By October 5, 2017 Read More →

What the road bond would mean for Logan County


The Logan Banner

LOGAN, W.Va. — Early voting in the special election for the “Roads to Prosperity” plan from Gov. Jim Justice has come to a close, but voters will have one more opportunity to visit the polls Saturday.


Justice has made a push in recent weeks for the road bond, including a stop in Logan Sept. 21.

“We have an opportunity, and the opportunity is right around the corner to finally do something in West Virginia that will head us on the right path,” Justice said during the town hall.

 “There is a lot of exciting things going on, and believe it or not there is a lot of goodness heading our way.”

Voter turnout for early voting was low both across the state and in Logan County.

Only about 2 percent of registered voters in West Virginia have taken part in the special election during the early voting period, according to the latest information from the West Virginia Secretary of State’s Office. As of 9 a.m. Tuesday, 24,864 people out of more than 1.2 million registered voters had cast ballots early for the road bond referendum.

The county clerk’s office in Logan County said as of 11 a.m. Wednesday, only 243 people in the county had been out to vote.

The city of Logan began its own long-awaited paving projects at the end of the summer to improve infrastructure. Serafino Nolletti, mayor of the city of Logan, said he and the city council are “in support” of the road bond passage. The council passed a resolution in favor of the plan.

Jeremy Farley, a Chapmanville native and current member of the Logan County Board of Education, said even though he knows the roads in Logan and across the state need maintenance, he does not feel the “Roads to Prosperity” plan is the answer.

“Although we desperately need road maintenance here in Logan County, I’m opposed to the Roads to Prosperity amendment,” Farley said. “Quite simply, I’m against the state of West Virginia incurring $1.6 billion in new debt to help so few counties. I’ve listened to the arguments being made for passage of this Amendment, and I remain unconvinced of its benefits. In fact, the more research I’ve done, the more I think this a classic bait-and-switch scheme.”

Justice has said on numerous occasions that taxes will not increase with the passage of the road bond.

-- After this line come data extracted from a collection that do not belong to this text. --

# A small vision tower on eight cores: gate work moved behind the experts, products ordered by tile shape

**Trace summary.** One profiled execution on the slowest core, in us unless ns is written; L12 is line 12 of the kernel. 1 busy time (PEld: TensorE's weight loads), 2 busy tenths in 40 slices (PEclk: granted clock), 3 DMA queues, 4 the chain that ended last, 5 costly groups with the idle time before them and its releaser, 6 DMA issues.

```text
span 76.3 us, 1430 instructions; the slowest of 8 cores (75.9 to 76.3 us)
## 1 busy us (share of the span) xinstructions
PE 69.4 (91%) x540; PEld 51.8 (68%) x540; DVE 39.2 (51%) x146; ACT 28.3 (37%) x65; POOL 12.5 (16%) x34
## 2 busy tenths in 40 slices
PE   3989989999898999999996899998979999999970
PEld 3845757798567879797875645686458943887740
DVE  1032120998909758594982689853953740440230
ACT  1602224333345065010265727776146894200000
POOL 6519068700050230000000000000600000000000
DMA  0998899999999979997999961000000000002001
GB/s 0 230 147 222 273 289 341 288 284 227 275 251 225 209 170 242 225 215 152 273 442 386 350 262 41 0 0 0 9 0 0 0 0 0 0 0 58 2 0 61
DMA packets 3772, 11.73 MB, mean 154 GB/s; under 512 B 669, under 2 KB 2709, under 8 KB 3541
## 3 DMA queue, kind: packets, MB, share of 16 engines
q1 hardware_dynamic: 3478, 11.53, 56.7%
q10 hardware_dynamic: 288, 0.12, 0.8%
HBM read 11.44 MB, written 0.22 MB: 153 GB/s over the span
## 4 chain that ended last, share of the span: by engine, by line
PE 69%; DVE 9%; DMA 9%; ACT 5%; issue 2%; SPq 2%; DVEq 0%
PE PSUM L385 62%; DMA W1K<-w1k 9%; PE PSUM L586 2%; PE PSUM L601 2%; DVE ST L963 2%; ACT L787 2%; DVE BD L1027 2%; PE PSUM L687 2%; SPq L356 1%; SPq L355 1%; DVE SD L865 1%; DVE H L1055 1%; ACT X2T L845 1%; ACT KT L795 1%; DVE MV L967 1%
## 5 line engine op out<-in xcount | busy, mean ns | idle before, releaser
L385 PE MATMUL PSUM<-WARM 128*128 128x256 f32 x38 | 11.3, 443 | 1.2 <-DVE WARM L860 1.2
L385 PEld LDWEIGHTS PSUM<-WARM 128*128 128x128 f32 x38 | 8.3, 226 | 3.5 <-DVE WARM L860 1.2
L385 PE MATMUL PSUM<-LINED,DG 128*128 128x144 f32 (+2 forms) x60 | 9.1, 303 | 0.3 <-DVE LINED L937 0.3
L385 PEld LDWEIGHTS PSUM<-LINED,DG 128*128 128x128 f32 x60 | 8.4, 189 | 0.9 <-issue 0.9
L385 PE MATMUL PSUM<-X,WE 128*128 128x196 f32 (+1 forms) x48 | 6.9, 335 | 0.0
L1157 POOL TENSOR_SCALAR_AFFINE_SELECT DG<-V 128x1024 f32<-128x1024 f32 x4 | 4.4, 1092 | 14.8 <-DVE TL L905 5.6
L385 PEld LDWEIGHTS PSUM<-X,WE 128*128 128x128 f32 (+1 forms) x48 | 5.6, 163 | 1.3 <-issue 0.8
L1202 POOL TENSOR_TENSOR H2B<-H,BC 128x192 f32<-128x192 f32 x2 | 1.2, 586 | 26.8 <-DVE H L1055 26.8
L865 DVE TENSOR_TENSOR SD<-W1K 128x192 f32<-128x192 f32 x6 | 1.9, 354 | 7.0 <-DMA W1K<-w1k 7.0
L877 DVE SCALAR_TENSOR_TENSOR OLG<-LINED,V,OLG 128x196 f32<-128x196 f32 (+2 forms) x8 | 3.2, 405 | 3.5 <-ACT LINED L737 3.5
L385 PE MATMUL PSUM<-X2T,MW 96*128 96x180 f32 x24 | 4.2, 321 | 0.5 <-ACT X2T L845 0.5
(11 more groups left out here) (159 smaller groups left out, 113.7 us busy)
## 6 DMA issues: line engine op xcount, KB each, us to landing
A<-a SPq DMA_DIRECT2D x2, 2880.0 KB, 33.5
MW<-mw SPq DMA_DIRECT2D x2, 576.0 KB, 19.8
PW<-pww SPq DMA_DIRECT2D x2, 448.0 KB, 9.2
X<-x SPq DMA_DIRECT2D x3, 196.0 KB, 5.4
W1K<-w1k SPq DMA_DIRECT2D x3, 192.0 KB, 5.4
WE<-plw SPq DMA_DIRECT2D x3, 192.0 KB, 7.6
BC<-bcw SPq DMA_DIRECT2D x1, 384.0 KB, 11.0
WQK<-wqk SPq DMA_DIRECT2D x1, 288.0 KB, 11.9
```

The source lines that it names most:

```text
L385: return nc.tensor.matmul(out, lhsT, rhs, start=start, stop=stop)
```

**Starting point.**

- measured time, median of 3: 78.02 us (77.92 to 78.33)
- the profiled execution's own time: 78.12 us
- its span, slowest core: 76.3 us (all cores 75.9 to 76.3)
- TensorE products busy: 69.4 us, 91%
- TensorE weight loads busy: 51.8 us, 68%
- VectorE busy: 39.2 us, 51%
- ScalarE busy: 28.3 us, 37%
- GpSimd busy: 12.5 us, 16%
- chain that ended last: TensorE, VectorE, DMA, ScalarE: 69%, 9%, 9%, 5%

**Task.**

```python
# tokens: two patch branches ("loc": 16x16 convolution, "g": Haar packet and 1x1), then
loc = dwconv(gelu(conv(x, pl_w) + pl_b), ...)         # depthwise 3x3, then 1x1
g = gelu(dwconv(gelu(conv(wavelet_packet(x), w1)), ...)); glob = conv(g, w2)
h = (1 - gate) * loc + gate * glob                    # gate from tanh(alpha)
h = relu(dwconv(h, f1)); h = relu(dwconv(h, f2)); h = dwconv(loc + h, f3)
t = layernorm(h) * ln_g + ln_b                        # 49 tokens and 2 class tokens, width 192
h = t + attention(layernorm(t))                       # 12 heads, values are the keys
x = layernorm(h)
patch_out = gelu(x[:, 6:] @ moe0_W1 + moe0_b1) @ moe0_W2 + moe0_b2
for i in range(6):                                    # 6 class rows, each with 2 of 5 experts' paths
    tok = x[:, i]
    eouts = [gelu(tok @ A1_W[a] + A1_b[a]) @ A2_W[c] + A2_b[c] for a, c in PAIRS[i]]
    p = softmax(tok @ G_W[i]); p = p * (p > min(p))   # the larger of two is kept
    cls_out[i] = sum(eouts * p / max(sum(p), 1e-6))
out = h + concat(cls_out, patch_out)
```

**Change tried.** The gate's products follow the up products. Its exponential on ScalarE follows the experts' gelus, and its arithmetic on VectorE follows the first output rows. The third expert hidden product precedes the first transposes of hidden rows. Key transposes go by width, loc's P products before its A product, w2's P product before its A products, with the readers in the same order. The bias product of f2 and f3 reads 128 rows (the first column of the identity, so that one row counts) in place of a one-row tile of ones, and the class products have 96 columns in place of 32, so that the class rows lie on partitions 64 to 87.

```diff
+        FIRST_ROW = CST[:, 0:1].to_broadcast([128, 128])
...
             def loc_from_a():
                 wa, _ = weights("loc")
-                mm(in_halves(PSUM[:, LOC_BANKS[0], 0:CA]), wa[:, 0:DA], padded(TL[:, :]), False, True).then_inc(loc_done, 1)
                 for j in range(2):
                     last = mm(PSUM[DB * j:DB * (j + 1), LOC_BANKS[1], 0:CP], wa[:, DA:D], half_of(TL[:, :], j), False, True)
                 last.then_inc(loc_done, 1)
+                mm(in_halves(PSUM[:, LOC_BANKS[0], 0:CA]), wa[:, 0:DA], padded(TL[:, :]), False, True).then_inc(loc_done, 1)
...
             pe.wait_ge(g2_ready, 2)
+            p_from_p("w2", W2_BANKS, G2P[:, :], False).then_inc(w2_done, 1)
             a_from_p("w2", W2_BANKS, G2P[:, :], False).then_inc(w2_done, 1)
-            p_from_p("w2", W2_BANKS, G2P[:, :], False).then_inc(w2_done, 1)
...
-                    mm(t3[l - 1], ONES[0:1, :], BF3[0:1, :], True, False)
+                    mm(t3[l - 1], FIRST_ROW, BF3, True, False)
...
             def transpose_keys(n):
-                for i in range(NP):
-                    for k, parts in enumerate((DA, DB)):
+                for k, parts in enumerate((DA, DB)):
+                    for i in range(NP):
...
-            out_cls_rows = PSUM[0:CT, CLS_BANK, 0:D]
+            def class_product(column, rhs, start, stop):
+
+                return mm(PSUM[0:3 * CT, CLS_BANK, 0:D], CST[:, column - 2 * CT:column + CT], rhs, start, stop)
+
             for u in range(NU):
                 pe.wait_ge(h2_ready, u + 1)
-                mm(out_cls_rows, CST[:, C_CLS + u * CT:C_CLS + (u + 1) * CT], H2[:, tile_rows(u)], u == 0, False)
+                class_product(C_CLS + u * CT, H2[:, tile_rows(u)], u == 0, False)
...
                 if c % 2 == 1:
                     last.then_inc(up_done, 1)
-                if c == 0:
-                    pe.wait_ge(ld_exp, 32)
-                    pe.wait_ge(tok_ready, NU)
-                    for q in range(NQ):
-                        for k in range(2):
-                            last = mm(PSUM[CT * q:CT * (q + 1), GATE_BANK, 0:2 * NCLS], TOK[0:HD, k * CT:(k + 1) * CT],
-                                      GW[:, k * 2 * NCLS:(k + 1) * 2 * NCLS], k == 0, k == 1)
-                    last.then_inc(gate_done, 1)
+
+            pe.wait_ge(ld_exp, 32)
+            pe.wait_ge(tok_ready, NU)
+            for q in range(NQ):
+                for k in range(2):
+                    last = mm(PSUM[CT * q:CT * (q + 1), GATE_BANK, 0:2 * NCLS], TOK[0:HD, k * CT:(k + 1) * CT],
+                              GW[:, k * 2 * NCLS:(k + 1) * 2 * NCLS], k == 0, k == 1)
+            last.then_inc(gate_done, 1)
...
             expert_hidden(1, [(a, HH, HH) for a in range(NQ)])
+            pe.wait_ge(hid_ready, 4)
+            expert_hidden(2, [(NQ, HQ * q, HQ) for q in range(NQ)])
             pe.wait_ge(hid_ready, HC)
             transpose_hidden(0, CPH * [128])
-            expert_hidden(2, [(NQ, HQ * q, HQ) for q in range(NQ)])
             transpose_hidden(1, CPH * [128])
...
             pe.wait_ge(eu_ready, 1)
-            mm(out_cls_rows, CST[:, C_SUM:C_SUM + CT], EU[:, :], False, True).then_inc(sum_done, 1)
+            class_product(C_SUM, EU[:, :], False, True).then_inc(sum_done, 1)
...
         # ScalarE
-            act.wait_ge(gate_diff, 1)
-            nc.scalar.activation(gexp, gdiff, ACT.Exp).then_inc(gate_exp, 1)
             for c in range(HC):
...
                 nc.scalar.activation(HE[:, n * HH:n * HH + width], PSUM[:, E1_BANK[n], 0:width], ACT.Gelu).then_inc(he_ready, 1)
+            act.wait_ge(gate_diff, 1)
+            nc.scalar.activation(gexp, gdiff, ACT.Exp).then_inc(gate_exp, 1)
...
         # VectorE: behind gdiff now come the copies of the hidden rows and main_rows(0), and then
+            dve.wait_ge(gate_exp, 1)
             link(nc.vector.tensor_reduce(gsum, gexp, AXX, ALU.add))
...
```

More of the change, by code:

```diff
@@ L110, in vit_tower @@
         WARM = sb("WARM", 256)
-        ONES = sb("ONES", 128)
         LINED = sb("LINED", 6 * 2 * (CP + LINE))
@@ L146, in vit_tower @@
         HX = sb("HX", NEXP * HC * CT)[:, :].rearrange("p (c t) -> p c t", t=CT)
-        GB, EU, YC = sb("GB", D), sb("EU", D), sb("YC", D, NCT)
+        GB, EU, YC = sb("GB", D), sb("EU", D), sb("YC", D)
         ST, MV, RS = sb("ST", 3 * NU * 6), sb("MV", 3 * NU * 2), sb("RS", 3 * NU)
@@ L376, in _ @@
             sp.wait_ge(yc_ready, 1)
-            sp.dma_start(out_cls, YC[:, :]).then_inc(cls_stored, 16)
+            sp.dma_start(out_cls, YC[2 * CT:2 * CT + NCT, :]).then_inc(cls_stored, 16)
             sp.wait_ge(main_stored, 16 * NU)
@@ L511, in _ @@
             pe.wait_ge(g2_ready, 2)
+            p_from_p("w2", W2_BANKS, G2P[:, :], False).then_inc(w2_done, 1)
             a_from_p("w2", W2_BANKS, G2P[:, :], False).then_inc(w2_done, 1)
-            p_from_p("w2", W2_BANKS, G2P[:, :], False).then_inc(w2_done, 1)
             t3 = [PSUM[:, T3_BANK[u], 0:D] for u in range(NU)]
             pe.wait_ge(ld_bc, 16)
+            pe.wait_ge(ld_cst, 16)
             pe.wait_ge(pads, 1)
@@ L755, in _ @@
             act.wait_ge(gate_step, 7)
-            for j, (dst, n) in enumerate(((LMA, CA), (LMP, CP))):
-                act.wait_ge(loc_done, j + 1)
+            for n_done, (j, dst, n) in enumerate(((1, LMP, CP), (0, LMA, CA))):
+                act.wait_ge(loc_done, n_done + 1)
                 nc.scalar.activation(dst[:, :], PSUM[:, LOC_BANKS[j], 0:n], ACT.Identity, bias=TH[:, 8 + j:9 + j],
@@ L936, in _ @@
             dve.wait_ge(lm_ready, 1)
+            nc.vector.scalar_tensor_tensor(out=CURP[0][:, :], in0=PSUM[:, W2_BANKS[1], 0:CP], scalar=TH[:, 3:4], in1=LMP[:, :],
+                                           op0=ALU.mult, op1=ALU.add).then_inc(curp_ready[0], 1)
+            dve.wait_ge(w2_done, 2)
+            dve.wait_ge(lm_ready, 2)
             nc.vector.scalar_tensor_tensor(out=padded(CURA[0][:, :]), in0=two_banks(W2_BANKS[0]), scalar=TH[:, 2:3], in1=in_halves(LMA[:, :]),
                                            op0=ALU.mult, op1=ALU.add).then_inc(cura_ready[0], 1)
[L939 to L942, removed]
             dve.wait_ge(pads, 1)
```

“You have been told that your taxes are going to go up that is totally a lie,” Justice said at the Logan town hall. “All the funding is in place and your taxes will not go up one penny.”

Farley, however, said he is not convinced of this point.

“Governor Justice claims that approval of this amendment will not increase our taxes and will create thousands of new jobs, but he can’t realistically guarantee either selling point,” Farley said. “More specifically, West Virginia workers can’t be guaranteed jobs. In the end, if this Amendment is approved, the much-hyped roads and jobs will likely be long gone by the time the twenty-five year debt is paid off.”

Department of Transportation Secretary Tom Smith said during the Logan town hall that failing passage of this plan would be a “missed opportunity for a good investment.”

“It would be a tremendous missed opportunity for economic recovery, a tremendous missed opportunity for good investments,” Smith said. “Then we would have to contract all of the other work that we are trying to do, because we have cover the expensive projects with the dollar we have.”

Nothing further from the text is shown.